As a young teenager, I would spend most of my time on the Internet, whether it was on YouTube, Tumblr and other websites. It wasn’t hard to find someone online that had their hair dyed, especially on Tumblr. I was always attracted to how different it was and how unique it could be. You can easily look up “pastel pink hair” and over 1,000 results will show up and to me, none of them are the same. They all have different styles, shades, lengths; personalities. They all speak out in their own beautiful and expressive ways. I wanted to be one those people I would always see with hair that spoke for them.

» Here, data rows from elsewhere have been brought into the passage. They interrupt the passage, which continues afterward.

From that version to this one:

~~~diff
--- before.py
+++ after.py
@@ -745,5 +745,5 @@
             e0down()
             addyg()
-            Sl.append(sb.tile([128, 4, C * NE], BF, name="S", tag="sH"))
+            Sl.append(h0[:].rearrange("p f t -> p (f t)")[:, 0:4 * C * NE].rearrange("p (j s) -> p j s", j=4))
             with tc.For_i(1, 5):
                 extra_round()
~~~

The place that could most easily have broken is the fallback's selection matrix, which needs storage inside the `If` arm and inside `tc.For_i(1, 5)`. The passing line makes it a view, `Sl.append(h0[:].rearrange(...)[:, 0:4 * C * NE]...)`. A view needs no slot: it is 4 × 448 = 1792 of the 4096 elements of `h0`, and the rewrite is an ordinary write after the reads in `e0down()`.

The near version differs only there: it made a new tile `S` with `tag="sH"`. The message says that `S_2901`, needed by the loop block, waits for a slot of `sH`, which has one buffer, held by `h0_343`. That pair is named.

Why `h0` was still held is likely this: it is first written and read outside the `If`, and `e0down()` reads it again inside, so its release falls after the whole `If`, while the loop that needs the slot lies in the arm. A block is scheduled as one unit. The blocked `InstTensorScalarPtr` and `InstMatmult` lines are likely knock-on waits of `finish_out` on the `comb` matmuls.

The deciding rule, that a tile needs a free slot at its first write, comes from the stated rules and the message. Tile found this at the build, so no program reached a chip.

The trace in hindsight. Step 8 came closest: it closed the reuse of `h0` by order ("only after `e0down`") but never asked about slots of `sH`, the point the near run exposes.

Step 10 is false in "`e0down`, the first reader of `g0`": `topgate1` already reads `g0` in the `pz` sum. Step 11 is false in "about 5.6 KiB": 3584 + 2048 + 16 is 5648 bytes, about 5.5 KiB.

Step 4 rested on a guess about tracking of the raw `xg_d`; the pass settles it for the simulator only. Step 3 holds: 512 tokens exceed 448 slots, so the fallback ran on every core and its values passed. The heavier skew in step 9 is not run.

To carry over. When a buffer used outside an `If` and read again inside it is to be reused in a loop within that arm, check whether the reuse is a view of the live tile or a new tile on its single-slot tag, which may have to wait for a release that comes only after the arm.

I never dyed my hair until high school, because I was too afraid and shy. I was afraid of others opinions, questions, comments and the overall outcome. “What are they going to think?” and “What if they ask me why I dyed my hair?” were some of the most feared questions that ran through my mind. Even though, for me, the scariest part was the outcome and what I would think. There was no telling what my hair would look like when it was dyed, or even what I would look like with colored hair on my head. Considering it was not exactly “normal” back then and you can’t just start over if you don’t like it. So I had to take that leap with an open mind, and a shirt I was never going to wear again because of the hair dye, of course.
One summer day in 2014, June to be exact, I dyed my hair a “Petal Pink” with “Periwinkle” ends from Lunar Tides Hair. Which, by the way, I highly recommend for first time hair-dyers. The pink blasted out the periwinkle in normal room lighting, but it was there nonetheless! That’s when it all started, diving into hair color, after hair color. This was one of those times where I had two roads to walk down and I had to choose one. I had about 10 though because there were so many colors to choose from and mix & match. I wanted them all, honestly. Maybe not all of them, because yellow would not look good on me, let’s be honest. So, I just stuck with the basics such as pastel pink, magenta, aqua, purple, blue and all the faded colors in between.
Taking that one step out of the box has helped me tremendously. It has made me less shy, outgoing almost and an even more confident person. It has made me comfortable with who I am, and I am no longer intimidated by the stares that people give me for having my hair this way. I, in polite terms, give no cares about what others may think about me. That used to be all that was on my mind, as I mentioned before. It was always “What are they going to think?” but that changed to “What am I going to do next?”. Because that is more important in life, what you are going to do next, and what you, specifically, think about that next move.
Do not let others dictate your life based on what they might think about you. If they are real friends, or anyone in this case, they will not judge you based on what you look like. They may help you with an outfit you want to pull off, or how to style that specific hairstyle you want; but that should be the most that they do. Because you are your own person. You are you, and that is all you need to be and nothing more. After all, Oscar Wilde once said “Be yourself; everyone else is already taken.”